And $ml$ and $nl+km$ are natural numbers, since the natural numbers are closed under addition and multiplication.

QED

Define $r\leq s$ if $r=s$ or $s-r$ is positive.

It is straightforward to verify that

$x\leq y$ or $y\leq x$ and if both are true, $x=y$

If $x\leq y$ then $(x+z)\leq (x+z)$

If $x\leq y: and :math:`0\leq z$ then $xz\leq yz$

Togther with the field axioms, those are the axioms of an “ordered field”.

Exercise: Assume $F$ is an ordered field, there is a function $e:\mathbb{Q}\to F$, which is one-to-one (i.e., $e(x)=e(y)$ implies $x=y$), preserves addition, multiplication, zero, one and order. (Such a function is called an “embedding”).

Hint-a-long: Define a sequence by recursion:

$e(0)=0_F$

$e(n+1)=e(n)+1_F$

Prove that $n<m$ implies $e(n)<e(m)$

Define $e(-n)=-e(n)$, and $e(n/m)=e(n)/e(m)$.

The rationals, therefore, are the smallest ordered field.

Irrationals – the Secret Pythagoras Kept¶

The integers allow solving equations like $a+x=b$. The rationals allow solving equations like $ax=b$. What other numbers are needed?

In Ancient Greece, Pythagoras and his followers did two things: they built the rationals to understand music and they taught each other what is now known in Pythagoras’s theorem: if a right-angled triangle has sides $a$, $b$ and a hypotanuse $c$ then $a^2+b^2=c^2$. Students were taught to keep those secrets, on pain of death. Why the secrets and the threats?

Consider a right-angled triangle with sides of length $1$. Call the hypotenuse $c$. $1^2+1^2=c^2$, or $2=c^2$.

Can $c$ be rational? Assume it is. We can assume $c$ is positive (because $(-c)^2=c^2$), so $cm=n$, and $2m^2=c^2m^2=n^2$. If we write $n=(2^k)p$, with $p$ odd, then $n^2=2^(2k)p^2$, and $p^2$ is odd.

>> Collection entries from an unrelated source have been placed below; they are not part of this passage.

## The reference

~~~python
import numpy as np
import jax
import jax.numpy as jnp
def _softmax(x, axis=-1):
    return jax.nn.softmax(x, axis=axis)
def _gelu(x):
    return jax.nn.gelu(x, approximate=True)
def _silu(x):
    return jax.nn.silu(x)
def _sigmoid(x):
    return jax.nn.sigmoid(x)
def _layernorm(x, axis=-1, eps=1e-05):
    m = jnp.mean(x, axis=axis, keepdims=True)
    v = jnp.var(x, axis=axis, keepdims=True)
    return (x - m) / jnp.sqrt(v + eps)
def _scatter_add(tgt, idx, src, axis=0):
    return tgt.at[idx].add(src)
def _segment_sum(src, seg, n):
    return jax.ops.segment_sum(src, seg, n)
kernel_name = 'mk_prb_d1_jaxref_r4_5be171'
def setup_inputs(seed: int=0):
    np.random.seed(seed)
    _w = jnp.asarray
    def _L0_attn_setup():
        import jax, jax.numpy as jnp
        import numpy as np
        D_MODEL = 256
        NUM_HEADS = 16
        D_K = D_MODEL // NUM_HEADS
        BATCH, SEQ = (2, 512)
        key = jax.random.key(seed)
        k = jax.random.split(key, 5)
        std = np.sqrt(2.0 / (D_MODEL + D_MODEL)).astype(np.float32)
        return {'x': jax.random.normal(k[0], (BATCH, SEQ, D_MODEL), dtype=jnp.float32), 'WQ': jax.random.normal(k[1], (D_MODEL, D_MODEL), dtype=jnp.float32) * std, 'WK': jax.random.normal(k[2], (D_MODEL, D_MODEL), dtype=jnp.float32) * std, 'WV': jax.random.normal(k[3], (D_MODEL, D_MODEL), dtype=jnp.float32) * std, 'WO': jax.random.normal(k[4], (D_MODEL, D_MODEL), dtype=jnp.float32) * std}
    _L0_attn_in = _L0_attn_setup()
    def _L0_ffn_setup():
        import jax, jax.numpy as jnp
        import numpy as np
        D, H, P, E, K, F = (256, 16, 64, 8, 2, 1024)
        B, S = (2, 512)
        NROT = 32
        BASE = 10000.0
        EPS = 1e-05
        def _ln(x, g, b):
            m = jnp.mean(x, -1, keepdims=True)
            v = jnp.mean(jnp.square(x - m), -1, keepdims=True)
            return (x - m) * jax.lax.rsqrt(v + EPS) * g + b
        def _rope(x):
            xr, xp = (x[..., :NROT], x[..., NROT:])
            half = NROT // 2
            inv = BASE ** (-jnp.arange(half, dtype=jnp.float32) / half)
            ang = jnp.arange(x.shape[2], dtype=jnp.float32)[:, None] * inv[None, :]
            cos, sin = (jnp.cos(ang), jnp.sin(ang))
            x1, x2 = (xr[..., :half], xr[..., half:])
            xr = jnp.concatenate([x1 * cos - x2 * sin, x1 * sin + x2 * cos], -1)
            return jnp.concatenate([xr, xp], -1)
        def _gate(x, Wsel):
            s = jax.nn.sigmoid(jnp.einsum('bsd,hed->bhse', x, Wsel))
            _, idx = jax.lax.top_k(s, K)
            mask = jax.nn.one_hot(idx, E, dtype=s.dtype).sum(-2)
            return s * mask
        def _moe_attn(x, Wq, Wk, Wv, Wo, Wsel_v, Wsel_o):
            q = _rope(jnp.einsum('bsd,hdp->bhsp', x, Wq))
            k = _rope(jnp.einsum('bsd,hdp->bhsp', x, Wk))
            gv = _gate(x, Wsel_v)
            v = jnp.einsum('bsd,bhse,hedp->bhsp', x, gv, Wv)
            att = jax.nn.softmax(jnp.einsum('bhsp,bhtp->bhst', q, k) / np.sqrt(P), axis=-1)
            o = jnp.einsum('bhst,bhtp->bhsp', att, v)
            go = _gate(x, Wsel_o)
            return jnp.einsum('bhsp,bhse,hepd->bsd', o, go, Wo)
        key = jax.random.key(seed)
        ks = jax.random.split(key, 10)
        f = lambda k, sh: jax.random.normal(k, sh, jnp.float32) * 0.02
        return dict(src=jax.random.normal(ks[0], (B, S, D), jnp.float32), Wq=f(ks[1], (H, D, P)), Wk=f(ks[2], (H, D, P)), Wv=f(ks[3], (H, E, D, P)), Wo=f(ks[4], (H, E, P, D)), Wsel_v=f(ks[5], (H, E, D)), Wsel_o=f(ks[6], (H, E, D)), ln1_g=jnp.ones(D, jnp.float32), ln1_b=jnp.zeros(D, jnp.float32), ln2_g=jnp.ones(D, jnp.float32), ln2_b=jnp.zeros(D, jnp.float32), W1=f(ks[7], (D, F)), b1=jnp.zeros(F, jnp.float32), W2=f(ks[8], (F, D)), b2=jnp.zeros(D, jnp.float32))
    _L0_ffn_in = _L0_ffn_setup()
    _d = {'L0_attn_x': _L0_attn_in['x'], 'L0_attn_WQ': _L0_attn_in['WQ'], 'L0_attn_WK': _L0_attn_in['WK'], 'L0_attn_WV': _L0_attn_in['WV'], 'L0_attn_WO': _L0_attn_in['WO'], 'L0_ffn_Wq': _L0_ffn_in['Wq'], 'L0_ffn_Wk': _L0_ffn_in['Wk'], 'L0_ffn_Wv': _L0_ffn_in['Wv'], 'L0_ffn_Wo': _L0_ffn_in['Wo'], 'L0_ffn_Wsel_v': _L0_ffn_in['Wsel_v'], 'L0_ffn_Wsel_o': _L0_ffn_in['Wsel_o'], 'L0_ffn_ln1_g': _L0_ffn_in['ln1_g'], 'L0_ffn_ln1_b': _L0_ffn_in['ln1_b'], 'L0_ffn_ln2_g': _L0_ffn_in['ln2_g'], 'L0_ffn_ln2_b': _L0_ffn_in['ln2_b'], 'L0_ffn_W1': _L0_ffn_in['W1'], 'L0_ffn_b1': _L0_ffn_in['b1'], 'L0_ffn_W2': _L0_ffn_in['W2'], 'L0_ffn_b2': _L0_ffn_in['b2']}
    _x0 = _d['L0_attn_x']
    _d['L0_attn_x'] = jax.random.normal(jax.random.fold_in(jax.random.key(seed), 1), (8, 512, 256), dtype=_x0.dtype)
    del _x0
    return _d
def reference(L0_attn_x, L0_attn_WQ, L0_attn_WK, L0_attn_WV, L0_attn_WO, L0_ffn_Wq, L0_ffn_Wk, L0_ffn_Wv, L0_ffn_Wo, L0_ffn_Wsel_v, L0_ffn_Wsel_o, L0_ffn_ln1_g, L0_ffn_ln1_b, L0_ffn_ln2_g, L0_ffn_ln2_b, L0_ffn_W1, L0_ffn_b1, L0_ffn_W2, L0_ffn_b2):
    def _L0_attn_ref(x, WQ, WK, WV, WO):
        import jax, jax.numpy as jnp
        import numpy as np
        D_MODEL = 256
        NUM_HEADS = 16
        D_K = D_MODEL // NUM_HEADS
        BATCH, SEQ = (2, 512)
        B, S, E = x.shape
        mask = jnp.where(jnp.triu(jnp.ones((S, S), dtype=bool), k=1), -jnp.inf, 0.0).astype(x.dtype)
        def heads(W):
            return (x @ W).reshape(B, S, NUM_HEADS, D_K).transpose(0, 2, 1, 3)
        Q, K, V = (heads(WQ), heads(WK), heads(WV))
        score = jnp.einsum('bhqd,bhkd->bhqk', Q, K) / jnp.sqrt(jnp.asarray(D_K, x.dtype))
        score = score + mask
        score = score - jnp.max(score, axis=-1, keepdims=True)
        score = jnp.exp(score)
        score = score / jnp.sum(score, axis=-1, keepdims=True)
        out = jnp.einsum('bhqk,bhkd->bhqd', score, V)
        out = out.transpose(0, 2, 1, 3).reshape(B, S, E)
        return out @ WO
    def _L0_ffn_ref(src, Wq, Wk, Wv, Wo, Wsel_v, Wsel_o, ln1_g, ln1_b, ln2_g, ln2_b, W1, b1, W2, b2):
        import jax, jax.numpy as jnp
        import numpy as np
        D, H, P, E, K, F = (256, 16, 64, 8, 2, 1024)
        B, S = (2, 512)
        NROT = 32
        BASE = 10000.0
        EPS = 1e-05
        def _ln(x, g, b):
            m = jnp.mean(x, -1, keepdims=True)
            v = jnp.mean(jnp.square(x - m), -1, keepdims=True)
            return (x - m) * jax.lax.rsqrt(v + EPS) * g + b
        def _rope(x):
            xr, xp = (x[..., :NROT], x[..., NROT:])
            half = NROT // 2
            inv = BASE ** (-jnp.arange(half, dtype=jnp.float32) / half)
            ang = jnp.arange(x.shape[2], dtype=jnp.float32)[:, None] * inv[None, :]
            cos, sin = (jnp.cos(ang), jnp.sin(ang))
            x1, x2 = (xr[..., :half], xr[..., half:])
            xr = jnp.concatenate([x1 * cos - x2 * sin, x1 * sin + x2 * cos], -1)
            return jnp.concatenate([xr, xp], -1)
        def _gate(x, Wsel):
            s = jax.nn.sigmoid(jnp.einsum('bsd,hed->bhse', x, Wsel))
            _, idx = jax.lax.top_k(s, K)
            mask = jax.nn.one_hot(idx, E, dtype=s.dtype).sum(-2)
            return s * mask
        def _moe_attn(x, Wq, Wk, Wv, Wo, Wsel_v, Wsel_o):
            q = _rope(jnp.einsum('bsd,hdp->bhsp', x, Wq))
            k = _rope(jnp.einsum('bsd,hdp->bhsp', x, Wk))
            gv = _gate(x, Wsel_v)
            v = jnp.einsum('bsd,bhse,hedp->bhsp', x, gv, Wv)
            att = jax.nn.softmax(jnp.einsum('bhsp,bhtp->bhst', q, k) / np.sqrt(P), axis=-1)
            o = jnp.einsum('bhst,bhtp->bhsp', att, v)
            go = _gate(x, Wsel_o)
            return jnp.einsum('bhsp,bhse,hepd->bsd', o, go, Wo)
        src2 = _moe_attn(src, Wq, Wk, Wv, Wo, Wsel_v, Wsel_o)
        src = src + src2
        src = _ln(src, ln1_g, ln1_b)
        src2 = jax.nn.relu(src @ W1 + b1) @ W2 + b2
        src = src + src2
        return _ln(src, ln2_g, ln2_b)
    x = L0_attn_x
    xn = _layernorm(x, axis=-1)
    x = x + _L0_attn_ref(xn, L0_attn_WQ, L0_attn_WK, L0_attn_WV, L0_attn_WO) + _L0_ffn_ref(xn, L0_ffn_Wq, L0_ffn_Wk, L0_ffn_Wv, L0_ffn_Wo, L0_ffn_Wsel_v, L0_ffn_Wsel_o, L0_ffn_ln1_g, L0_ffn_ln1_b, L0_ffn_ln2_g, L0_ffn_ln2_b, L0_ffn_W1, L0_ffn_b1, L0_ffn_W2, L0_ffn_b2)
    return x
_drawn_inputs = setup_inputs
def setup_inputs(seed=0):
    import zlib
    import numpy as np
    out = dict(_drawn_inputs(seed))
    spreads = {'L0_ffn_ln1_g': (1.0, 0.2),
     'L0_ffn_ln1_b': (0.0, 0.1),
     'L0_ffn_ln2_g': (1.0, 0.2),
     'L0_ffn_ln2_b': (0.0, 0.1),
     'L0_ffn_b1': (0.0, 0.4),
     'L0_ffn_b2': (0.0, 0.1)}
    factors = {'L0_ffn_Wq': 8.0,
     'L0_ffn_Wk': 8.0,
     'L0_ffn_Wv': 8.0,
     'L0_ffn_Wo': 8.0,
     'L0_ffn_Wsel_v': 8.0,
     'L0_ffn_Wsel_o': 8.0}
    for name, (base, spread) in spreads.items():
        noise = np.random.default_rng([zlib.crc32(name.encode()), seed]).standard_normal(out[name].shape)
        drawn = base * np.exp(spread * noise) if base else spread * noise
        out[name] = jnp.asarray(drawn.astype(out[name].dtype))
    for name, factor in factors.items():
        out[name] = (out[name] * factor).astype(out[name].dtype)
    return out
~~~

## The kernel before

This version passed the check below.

If we write $m=(2^l)q$, with $q$ odd, then $m^2=2^(2l)q^2$, and $q^2$ is odd. In other words: $(2^2k)p^2=2*2^(2l)q^2=2^(2l+1)q^2$ Since $2k\ne 2l+1:$ then $2^{2k}\ne 2^{2l+1}$ If $2^{2k}<2^{2l+1}$, then $p^2=2^{2l+1-2k}q^2$, and so $p^2$ is even, and so $p$ is even. If $2^{2l+1}<2^{2k}$, for similar reasons, $q$ is even.

Since both $p$ and $q$ are odd, neither can be the case, so the assumption is wrong: $c$ is not “rational”.

That is why the Pythagoreans kept those secrets – they knew the side of the hypotenuse could not be rational. Indeed the word “irrational” comes from that era, where it was “illogical” that this would be the case.

It would be nice to be able to solve equations like $c^2$ so that triangles’ sides will have length. How can the answers be calculated?

If $0<x<y$, then $x^2<y^2$.

Define two sequences: $a_n$ and $b_n$ so that $a_n^2<2<b_n^2$.

$a_0=1$ and $b_0=2$

After having $a_n$ and $b_n$, calculate $t=(a_n+b_n)/2$. If $t^2<2$ set $a_{n+1}=t,b_{n+1}=b_n$. Otherwise, set $a_{n+1}=a_n,b_{n+1}=t$.

Note:

$a_n\leq a_{n+1}$
$b_{n+1}\leq b_n$
$a_n<b_n$.
$b_{n+1}-a_{n+1}=1/2(b_n-a_n)$

So $a$ and $b$ seem to be growing closer, trying to find the square root of 2.

Axiomatizing the Real Numbers¶

Building the real numbers is a bit more difficult. Instead, a different route will be taken – first, the real numbers will be treated axiomatically. On the assumption that the real numbers exist, and obey certain axioms, theorems will be proven. After getting experience with the real numbers, and some related techniques, it will be more easier to understand the construction.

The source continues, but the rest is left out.